Pada masa Perang Dunia I, keluarga-keluarga yang mengirim putranya untuk berperang akan memasang sebuah tanda bintang di salah satu jendela rumah mereka. Seorang kakek sedang berjalan-jalan dengan cucunya ketika sang cucu menanyakan apa arti tanda bintang di jendela. Setelah dijelaskan, sang cucu pun tersebut dan bertepuk tangan setiap kali menjumpai sebuah rumah dengan tanda bintang di jendela. Beberapa saat kemudian, si cucu tiba-tiba menunjuk ke langit dan menuding sebuah bintang besar. "Kek, lihat! Allah juga mengirimkan Putra-Nya, ya?"
Pemberian Allah yang terbesar telah direncanakan dengan sempurna. Sejak manusia jatuh ke dalam dosa, Allah sudah membuat sebuah rancangan luar biasa agar manusia dilepaskan dari hukuman atas dosanya itu (Kejadian 3:15). Dan, tidak ada pemberian lain yang cukup untuk menebus manusia-manusia itu, kecuali Sang Putra sendiri. Inilah inisiatif Allah. "Bukan kita yang telah mengasihi Allah, tetapi Allah yang telah mengasihi kita dan yang telah mengutus Anak-Nya sebagai pendamaian bagi dosa-dosa kita" (I Yohanes 4:10).

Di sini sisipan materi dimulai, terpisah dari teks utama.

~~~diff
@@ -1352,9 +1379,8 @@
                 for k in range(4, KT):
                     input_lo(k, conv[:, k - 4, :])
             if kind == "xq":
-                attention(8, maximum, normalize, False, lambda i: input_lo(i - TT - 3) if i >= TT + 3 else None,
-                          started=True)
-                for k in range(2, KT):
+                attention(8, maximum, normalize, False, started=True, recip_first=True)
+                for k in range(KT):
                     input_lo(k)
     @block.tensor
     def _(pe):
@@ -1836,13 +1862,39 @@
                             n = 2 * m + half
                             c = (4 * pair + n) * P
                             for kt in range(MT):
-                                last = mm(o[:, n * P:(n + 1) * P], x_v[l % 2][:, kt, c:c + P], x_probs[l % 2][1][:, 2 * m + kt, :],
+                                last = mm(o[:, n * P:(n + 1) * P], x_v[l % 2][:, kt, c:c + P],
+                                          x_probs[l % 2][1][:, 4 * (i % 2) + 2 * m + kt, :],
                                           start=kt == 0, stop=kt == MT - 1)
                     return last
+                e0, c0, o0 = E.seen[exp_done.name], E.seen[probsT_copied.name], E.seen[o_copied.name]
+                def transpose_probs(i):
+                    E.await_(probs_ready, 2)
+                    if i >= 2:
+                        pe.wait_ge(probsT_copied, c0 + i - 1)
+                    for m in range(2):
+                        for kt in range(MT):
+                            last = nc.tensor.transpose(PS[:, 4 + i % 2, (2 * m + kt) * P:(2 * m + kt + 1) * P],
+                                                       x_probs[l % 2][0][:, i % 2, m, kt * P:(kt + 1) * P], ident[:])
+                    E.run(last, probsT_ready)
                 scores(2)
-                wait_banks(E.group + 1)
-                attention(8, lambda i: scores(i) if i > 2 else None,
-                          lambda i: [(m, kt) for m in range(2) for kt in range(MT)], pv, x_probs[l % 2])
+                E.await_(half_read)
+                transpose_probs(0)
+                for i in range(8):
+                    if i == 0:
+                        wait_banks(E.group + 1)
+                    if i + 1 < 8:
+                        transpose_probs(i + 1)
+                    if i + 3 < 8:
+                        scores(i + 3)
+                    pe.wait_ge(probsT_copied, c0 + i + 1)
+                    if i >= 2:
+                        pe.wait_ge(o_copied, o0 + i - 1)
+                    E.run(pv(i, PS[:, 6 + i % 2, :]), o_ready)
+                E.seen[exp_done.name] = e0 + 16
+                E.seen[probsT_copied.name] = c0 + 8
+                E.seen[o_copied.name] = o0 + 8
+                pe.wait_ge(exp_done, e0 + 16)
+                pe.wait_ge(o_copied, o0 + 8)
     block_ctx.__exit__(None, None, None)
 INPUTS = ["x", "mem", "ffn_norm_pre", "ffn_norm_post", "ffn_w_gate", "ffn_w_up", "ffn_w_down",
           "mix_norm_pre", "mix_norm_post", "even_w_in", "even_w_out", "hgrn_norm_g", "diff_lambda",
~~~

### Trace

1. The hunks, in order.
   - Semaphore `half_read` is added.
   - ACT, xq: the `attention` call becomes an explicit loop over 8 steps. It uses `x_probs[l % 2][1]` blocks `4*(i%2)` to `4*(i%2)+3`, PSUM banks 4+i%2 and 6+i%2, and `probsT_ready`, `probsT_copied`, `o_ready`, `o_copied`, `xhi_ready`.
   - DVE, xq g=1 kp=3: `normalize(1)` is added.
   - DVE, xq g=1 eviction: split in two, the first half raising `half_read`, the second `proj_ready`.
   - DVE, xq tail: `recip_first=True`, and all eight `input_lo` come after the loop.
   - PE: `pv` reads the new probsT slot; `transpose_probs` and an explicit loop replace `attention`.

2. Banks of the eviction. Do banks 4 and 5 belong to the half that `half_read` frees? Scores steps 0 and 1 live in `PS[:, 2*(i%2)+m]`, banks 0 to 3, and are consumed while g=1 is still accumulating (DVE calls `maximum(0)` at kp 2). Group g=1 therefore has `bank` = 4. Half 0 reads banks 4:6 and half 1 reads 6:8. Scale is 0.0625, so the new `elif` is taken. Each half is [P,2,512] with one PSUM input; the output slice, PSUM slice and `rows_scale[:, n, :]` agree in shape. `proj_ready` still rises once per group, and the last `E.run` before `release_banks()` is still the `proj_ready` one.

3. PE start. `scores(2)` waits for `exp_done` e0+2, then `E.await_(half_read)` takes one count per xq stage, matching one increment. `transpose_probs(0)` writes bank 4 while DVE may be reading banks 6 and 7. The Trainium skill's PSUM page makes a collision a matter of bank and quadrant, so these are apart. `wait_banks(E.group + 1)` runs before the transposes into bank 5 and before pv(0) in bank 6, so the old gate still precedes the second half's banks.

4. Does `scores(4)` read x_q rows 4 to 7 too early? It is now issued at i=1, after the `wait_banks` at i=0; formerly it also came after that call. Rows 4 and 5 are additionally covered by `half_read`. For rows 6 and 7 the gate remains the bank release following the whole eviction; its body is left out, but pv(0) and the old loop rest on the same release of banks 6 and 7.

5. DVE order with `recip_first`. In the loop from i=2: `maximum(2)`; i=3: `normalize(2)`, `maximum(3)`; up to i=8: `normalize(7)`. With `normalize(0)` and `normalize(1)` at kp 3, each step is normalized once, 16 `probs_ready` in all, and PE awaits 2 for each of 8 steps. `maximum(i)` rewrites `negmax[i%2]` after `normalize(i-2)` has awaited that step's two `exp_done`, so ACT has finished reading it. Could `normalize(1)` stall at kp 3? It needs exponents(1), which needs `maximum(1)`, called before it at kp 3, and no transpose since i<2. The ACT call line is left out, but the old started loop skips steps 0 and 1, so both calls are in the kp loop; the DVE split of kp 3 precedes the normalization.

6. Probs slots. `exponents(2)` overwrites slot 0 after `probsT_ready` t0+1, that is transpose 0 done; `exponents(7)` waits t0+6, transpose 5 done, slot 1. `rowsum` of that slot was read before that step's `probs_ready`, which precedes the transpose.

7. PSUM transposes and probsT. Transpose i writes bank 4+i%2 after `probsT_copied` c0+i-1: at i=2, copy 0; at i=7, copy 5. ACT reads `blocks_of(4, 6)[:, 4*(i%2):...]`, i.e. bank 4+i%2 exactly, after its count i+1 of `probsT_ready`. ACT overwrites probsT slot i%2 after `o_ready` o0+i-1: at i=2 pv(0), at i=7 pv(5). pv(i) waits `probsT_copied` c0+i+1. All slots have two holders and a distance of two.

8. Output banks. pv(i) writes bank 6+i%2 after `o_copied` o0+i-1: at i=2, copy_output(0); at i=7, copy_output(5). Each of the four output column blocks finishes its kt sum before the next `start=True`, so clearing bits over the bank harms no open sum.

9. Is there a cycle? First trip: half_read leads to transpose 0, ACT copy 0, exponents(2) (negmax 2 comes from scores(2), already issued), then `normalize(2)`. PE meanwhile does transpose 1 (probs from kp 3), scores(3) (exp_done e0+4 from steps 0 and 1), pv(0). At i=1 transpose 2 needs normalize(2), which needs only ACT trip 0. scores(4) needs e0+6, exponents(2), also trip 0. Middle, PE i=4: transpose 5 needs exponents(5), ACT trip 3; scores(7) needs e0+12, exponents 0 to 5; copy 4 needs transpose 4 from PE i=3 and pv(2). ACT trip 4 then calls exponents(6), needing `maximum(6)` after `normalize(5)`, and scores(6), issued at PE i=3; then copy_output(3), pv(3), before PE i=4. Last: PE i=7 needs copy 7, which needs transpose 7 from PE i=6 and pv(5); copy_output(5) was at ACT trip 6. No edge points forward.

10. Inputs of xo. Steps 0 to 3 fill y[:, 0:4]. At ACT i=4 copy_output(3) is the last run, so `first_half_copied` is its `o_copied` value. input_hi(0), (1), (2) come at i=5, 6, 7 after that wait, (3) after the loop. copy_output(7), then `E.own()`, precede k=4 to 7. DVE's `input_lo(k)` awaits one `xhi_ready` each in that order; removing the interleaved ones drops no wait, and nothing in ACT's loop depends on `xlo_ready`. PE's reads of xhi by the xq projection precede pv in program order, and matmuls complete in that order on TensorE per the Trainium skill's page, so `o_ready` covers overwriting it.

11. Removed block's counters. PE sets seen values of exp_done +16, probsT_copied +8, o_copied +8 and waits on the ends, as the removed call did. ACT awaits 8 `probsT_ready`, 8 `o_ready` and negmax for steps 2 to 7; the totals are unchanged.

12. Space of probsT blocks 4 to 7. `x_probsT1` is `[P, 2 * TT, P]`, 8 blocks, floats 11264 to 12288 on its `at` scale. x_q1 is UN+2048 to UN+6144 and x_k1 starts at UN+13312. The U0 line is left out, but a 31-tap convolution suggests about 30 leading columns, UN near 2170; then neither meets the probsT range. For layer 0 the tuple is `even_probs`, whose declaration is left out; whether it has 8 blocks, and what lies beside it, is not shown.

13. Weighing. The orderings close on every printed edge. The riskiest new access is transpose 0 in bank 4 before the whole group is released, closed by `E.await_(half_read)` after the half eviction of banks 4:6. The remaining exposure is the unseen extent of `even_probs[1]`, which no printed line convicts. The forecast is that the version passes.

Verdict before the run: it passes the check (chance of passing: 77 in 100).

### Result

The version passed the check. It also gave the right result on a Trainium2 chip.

Natal mengusung sebuah pengingat bahwa Allah sungguh-sungguh mewujudkan rancangan besar-Nya, dengan menghadirkan bayi Yesus ke dunia. Tak ada omong besar. Yang ada hanya inisiatif kasih kepada kita, manusia. Dia memberikan milik-Nya yang terbesar. Maka, jika begitu besar kasih Allah kepada kita, apakah respon kita? "Jikalau Allah sedemikian mengasihi kita, maka haruslah juga kita saling mengasihi" (I Yohanes 4:11). Pertanyaannya sekarang, adakah kita sungguh-sungguh berdamai dengan semua orang? Jawaban untuk hal ini hanya kita dan Tuhan lah yang tahu – AW
Kelahiran Kristus berawal dari ide pendamaian; maka masih layakkah kita tak berdamai dengan saudara dan orang-orang sekitar kita?